PROVIDED ENTRIES:
:::::
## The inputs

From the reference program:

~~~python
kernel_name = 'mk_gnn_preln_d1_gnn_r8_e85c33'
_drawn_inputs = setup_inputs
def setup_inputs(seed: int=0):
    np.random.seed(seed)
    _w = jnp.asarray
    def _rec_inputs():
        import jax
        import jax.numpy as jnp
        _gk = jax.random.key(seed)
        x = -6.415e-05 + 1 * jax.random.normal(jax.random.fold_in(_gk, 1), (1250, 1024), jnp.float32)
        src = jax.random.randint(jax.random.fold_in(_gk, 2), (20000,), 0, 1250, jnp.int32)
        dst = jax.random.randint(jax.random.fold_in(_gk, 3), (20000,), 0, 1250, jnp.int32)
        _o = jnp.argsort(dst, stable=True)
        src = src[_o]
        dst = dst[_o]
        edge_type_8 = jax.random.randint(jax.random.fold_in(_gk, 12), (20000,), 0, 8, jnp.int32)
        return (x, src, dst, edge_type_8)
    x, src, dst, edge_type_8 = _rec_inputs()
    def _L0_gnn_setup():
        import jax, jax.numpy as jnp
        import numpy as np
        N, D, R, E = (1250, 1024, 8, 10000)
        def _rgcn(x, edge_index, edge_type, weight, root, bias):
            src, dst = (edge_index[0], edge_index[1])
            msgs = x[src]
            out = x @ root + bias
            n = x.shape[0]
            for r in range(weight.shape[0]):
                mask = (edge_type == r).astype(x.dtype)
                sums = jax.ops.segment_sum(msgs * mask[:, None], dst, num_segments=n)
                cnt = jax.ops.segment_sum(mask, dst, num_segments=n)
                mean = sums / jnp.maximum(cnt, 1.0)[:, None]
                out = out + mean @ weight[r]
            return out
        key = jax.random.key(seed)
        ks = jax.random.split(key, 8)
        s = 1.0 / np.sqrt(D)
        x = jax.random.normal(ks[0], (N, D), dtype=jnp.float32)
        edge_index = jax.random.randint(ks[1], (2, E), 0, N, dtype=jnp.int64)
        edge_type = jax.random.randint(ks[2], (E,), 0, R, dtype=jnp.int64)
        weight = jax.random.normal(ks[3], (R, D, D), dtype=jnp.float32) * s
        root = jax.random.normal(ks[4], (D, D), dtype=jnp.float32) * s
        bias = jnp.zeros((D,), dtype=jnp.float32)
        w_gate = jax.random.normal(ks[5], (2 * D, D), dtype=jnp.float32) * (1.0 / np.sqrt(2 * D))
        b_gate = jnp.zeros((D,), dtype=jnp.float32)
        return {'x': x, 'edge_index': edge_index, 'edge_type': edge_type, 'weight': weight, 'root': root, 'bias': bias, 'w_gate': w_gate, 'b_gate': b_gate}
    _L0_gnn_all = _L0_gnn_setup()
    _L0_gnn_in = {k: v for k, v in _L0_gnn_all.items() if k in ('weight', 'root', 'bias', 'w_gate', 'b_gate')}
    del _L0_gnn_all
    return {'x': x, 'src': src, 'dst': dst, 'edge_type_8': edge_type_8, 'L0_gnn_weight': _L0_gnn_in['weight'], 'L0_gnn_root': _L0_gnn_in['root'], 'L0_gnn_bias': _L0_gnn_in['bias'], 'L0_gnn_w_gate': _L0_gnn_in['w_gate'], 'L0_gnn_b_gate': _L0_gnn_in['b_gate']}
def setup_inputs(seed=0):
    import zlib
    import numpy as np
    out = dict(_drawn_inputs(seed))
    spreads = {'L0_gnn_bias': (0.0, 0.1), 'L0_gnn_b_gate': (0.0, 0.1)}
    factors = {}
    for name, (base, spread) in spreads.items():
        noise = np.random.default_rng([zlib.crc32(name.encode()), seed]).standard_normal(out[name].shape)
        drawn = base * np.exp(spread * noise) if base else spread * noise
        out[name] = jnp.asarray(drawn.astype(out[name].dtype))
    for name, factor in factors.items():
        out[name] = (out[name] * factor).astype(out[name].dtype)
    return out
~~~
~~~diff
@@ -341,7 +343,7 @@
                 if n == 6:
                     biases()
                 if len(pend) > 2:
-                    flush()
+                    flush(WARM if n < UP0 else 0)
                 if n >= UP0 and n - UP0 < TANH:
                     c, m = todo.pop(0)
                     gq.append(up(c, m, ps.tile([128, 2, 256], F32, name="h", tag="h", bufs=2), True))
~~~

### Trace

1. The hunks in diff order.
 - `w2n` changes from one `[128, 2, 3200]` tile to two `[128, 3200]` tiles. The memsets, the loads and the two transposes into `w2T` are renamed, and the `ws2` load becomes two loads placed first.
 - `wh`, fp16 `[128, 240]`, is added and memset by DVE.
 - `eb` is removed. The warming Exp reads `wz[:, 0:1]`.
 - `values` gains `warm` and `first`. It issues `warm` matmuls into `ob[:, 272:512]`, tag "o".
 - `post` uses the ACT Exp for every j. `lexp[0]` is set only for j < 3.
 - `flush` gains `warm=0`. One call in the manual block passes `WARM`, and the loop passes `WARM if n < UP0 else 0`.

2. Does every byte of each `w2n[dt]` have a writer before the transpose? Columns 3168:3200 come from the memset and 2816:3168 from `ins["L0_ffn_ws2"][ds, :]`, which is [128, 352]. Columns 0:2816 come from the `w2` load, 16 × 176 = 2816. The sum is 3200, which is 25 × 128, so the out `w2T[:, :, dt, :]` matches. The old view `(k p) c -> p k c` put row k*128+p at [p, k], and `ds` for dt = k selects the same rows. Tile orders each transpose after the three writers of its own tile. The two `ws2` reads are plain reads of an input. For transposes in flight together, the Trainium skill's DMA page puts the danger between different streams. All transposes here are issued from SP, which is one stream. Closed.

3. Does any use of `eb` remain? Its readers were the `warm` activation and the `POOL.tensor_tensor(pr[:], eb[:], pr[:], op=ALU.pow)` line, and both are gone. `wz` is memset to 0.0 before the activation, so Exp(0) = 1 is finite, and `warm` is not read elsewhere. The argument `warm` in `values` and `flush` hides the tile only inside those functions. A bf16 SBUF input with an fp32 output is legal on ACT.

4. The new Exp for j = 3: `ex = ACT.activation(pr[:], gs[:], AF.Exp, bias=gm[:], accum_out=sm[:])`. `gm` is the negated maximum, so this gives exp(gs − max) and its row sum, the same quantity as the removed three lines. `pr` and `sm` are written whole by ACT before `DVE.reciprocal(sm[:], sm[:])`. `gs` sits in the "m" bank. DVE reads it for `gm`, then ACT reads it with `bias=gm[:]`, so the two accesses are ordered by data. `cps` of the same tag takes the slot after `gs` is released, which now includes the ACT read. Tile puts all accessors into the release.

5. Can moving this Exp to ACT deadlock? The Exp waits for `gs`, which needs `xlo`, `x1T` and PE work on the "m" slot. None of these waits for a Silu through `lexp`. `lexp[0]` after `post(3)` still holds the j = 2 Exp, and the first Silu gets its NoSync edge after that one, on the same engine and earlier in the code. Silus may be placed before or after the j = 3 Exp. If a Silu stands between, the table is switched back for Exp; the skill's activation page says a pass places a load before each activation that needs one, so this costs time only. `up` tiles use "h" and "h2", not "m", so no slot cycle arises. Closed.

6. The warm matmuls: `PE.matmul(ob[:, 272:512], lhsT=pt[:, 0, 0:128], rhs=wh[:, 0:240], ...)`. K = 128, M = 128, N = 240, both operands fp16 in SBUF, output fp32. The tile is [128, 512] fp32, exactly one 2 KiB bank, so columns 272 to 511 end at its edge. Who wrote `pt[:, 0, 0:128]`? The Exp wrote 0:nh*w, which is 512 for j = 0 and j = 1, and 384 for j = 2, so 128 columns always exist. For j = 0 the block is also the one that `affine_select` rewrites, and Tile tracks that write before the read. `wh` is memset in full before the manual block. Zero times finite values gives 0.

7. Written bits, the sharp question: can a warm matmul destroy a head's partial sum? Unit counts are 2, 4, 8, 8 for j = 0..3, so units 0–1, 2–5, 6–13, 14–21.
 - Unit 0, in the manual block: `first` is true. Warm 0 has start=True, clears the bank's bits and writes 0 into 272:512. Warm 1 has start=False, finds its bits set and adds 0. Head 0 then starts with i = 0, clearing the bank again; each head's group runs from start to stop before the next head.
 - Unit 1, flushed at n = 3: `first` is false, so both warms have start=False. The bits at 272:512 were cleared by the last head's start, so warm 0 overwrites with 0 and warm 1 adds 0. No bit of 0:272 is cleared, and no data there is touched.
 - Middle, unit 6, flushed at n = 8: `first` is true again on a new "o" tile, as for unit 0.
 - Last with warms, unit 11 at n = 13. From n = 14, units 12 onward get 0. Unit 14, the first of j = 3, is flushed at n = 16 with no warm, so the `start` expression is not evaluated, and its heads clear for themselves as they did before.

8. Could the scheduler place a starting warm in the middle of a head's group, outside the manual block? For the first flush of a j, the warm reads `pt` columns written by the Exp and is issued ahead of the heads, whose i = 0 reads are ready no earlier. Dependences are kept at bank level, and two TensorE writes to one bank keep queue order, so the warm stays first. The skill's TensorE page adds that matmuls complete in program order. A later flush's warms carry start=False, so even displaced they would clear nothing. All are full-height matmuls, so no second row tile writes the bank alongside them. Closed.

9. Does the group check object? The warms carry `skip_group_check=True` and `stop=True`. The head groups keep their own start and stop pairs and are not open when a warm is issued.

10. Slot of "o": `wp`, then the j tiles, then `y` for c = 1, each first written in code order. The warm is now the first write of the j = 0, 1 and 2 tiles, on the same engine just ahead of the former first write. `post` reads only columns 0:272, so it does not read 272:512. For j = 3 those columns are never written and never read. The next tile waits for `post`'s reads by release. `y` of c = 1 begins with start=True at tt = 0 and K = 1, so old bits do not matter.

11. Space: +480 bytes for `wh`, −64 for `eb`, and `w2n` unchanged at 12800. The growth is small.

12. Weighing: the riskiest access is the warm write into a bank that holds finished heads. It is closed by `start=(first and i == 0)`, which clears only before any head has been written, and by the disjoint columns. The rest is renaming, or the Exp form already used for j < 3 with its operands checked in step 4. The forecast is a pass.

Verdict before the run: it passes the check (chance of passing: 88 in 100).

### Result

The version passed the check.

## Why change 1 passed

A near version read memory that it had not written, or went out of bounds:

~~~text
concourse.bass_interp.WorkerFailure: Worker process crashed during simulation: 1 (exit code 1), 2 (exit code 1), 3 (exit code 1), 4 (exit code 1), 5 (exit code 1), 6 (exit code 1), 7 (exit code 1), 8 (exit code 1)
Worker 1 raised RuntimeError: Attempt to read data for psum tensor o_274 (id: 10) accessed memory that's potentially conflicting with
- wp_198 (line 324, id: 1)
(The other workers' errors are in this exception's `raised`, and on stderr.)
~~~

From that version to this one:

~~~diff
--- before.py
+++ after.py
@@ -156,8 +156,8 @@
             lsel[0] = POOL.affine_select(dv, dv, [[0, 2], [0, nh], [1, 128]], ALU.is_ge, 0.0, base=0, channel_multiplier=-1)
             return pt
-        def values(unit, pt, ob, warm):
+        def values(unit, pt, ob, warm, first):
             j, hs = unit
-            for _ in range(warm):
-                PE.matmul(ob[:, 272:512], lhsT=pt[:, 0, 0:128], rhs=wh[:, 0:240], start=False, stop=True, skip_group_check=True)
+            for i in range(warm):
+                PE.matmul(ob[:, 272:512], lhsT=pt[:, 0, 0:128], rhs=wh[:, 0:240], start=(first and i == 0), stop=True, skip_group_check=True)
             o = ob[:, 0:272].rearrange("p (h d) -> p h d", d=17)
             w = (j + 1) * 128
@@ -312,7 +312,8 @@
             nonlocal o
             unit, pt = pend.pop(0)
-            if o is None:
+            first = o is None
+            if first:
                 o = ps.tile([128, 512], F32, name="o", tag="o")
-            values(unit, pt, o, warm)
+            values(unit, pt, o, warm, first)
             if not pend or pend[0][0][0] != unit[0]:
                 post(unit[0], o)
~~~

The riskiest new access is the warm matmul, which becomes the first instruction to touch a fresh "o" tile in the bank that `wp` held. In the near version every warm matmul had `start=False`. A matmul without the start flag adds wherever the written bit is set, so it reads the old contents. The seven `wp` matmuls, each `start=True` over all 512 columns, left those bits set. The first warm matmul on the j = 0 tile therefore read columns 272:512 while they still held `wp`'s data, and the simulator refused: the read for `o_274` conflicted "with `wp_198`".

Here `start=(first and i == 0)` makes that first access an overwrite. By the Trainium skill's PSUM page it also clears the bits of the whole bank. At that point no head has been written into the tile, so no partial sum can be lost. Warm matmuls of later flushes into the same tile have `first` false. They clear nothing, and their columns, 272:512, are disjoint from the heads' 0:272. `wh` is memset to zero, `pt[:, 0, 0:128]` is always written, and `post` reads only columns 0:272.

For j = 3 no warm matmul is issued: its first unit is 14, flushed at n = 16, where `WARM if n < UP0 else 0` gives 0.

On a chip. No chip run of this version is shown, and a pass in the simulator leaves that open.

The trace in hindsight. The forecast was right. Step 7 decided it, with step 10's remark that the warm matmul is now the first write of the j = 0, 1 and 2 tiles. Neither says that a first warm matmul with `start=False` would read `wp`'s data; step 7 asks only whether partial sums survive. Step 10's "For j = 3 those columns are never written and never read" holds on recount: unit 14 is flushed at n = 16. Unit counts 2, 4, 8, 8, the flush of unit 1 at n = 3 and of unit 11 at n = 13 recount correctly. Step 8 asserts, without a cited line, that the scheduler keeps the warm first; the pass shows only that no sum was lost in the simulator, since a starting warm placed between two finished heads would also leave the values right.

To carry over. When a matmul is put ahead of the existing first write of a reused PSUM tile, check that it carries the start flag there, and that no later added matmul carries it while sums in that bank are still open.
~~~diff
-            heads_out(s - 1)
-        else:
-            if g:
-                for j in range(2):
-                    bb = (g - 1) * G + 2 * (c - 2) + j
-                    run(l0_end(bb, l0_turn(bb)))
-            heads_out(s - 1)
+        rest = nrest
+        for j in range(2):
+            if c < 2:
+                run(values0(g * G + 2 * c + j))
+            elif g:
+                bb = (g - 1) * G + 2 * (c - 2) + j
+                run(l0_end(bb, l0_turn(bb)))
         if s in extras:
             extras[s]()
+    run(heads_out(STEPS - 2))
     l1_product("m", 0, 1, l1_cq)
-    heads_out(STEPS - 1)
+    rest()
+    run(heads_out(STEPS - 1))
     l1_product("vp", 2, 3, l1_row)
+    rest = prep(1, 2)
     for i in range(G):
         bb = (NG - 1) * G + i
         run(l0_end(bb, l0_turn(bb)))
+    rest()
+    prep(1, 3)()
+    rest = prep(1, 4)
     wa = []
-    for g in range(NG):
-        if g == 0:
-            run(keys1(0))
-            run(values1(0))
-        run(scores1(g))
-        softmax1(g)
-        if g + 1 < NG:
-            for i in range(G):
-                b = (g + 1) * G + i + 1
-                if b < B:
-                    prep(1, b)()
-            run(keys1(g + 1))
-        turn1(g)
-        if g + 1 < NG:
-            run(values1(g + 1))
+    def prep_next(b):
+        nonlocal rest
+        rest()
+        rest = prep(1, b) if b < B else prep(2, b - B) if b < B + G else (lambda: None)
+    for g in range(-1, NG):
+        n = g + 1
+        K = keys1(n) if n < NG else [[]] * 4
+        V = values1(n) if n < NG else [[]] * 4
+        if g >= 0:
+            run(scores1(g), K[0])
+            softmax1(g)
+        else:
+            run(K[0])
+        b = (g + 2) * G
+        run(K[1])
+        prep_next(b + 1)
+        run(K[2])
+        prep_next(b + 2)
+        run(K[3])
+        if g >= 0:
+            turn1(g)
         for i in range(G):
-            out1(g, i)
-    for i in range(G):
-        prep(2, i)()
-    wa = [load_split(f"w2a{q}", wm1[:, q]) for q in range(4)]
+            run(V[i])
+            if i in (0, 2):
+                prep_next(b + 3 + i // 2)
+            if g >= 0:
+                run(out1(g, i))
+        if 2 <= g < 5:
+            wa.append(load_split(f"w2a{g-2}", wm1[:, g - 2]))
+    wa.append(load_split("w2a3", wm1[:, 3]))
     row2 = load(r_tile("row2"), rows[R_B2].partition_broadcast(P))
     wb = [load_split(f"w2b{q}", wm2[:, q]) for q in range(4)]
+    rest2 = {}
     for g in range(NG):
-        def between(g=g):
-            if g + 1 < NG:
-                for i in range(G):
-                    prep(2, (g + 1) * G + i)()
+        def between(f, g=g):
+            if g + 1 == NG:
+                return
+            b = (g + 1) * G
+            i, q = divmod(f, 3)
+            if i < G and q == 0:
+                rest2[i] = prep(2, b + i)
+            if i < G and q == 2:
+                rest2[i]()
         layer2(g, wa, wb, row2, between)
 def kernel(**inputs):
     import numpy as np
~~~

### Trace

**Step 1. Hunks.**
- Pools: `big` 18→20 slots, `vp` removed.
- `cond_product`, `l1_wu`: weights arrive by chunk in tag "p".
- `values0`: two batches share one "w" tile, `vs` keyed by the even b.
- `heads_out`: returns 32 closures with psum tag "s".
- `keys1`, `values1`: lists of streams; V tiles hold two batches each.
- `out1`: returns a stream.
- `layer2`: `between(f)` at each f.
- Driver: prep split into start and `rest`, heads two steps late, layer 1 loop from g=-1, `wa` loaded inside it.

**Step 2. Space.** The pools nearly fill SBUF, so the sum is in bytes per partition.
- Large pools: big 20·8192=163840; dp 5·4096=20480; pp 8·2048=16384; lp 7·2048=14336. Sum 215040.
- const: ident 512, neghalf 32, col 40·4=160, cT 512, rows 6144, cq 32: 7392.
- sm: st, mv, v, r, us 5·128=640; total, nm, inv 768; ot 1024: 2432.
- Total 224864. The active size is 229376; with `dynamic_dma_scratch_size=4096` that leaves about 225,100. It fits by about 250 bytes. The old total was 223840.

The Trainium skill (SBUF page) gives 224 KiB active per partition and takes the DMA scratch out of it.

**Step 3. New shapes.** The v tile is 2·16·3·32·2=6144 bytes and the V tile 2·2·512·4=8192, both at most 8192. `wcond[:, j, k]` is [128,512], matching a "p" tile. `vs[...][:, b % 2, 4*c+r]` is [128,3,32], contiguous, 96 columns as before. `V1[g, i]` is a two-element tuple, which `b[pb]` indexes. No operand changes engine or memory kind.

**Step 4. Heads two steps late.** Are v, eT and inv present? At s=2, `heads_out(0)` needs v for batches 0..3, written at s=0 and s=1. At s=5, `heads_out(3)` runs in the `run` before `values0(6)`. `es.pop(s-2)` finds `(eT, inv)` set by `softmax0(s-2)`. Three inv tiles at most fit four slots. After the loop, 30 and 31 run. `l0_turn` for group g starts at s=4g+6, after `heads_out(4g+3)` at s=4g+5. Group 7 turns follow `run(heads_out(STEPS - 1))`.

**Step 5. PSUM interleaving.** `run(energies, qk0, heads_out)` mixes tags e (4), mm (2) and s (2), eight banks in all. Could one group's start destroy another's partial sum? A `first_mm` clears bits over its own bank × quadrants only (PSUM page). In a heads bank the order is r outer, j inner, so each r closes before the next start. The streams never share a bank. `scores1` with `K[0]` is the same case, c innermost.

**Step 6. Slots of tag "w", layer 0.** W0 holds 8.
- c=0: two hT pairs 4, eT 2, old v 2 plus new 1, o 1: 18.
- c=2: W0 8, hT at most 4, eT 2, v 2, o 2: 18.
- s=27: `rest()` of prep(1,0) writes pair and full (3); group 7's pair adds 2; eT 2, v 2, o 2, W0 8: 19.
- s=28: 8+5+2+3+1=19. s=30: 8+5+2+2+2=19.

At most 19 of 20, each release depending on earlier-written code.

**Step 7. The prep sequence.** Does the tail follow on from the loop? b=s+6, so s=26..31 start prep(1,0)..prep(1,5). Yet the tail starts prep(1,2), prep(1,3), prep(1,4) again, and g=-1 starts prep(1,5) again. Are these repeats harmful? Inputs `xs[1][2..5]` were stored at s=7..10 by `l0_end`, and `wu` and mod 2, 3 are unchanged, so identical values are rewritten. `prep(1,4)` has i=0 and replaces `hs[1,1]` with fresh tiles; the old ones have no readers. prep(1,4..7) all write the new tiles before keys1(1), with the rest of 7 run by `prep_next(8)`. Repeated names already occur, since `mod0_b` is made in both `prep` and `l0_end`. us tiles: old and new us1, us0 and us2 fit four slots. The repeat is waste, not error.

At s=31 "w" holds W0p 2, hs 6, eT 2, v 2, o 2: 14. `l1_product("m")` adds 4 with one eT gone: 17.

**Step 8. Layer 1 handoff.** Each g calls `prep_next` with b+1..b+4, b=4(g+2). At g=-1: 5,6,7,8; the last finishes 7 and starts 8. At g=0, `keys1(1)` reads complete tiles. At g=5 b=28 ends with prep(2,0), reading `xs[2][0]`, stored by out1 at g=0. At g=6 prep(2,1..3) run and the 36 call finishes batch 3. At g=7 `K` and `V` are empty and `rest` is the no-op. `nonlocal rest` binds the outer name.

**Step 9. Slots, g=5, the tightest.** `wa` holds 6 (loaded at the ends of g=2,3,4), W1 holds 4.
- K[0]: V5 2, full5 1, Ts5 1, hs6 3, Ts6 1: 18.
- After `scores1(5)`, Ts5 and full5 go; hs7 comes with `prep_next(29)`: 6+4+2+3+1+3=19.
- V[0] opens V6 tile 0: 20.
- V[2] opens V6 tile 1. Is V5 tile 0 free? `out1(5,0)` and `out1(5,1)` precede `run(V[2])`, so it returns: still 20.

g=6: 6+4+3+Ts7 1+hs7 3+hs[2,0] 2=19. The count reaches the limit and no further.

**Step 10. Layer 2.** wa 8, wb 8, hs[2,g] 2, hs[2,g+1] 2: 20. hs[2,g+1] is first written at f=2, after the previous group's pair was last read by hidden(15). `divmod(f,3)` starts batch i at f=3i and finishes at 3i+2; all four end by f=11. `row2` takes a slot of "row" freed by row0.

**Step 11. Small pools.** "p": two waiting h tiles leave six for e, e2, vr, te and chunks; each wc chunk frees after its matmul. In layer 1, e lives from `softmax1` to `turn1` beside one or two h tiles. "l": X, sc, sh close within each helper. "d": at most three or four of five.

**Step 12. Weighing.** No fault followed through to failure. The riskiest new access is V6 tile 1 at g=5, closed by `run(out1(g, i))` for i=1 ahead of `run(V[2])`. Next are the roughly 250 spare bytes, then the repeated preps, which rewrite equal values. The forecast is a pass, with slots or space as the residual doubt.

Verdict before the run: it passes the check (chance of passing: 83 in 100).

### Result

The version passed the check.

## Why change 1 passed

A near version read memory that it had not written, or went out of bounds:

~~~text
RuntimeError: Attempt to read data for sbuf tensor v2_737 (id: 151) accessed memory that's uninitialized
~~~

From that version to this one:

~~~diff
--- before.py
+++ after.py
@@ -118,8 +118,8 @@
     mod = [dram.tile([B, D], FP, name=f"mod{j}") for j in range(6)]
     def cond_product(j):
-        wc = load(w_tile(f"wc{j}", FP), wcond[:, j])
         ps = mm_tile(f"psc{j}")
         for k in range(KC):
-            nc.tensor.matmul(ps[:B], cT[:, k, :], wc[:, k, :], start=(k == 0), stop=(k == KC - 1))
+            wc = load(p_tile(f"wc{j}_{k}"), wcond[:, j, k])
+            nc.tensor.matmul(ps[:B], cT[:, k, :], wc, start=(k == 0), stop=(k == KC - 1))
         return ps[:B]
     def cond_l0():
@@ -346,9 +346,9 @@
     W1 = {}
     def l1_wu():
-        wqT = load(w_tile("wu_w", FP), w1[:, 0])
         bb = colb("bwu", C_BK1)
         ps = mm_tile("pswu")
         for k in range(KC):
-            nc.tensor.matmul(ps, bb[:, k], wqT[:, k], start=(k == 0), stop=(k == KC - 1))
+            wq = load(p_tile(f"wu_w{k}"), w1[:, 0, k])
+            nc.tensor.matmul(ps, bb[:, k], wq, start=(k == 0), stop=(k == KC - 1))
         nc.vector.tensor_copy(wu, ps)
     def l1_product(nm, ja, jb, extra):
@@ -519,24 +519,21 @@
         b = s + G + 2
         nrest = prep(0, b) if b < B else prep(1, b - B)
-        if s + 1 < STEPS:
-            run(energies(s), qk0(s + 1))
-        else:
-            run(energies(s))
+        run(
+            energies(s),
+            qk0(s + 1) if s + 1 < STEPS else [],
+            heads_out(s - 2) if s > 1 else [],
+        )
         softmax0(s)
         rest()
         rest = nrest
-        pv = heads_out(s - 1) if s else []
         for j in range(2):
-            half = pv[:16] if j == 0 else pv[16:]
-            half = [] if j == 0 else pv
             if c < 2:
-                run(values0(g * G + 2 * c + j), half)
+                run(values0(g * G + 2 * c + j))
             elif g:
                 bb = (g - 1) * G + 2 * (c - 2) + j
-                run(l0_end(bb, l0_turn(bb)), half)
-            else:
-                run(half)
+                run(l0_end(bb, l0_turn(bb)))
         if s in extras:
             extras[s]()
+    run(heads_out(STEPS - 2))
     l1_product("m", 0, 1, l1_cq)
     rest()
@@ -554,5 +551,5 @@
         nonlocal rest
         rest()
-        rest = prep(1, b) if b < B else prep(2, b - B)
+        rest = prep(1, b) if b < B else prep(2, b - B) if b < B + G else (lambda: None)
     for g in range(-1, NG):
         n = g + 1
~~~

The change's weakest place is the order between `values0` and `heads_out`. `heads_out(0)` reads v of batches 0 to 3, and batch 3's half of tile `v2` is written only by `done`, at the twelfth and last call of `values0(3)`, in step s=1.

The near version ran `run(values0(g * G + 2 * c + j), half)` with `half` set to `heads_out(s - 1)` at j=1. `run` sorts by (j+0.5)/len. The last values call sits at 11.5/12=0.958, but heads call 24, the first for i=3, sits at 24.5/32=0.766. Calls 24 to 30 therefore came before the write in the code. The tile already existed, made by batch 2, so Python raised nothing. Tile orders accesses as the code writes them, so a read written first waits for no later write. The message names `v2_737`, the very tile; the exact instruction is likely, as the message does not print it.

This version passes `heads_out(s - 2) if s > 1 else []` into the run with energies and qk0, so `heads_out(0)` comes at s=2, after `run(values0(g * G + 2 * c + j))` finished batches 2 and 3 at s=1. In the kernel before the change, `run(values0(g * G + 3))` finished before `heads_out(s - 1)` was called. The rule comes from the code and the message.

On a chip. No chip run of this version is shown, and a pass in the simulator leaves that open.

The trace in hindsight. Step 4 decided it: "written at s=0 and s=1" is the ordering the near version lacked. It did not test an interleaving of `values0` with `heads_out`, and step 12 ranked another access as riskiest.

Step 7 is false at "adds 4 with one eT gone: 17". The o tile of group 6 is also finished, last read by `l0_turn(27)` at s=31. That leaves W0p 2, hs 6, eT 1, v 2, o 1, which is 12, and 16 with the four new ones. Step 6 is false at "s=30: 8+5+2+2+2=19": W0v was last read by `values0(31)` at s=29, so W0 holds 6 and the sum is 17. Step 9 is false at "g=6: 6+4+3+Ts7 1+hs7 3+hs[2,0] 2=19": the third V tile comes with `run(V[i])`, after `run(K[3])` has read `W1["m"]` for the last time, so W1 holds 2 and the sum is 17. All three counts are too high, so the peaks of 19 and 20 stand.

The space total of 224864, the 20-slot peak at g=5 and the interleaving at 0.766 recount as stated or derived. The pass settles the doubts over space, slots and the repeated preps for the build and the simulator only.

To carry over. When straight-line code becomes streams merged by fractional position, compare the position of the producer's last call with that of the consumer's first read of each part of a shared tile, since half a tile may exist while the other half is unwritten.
:::::
WHAT THIS TASK INVOLVES:
Everything from the line containing "- Large pools: big" through the line containing "The Trainium skill (SBUF" in the material above should be retyped exactly, both ends included, and nothing more.

TASK OUTPUT:
- Large pools: big 20·8192=163840; dp 5·4096=20480; pp 8·2048=16384; lp 7·2048=14336. Sum 215040.
- const: ident 512, neghalf 32, col 40·4=160, cT 512, rows 6144, cq 32: 7392.
- sm: st, mv, v, r, us 5·128=640; total, nm, inv 768; ot 1024: 2432.
- Total 224864. The active size is 229376; with `dynamic_dma_scratch_size=4096` that leaves about 225,100. It fits by about 250 bytes. The old total was 223840.

The Trainium skill (SBUF page) gives 224 KiB active per partition and takes the DMA scratch out of it.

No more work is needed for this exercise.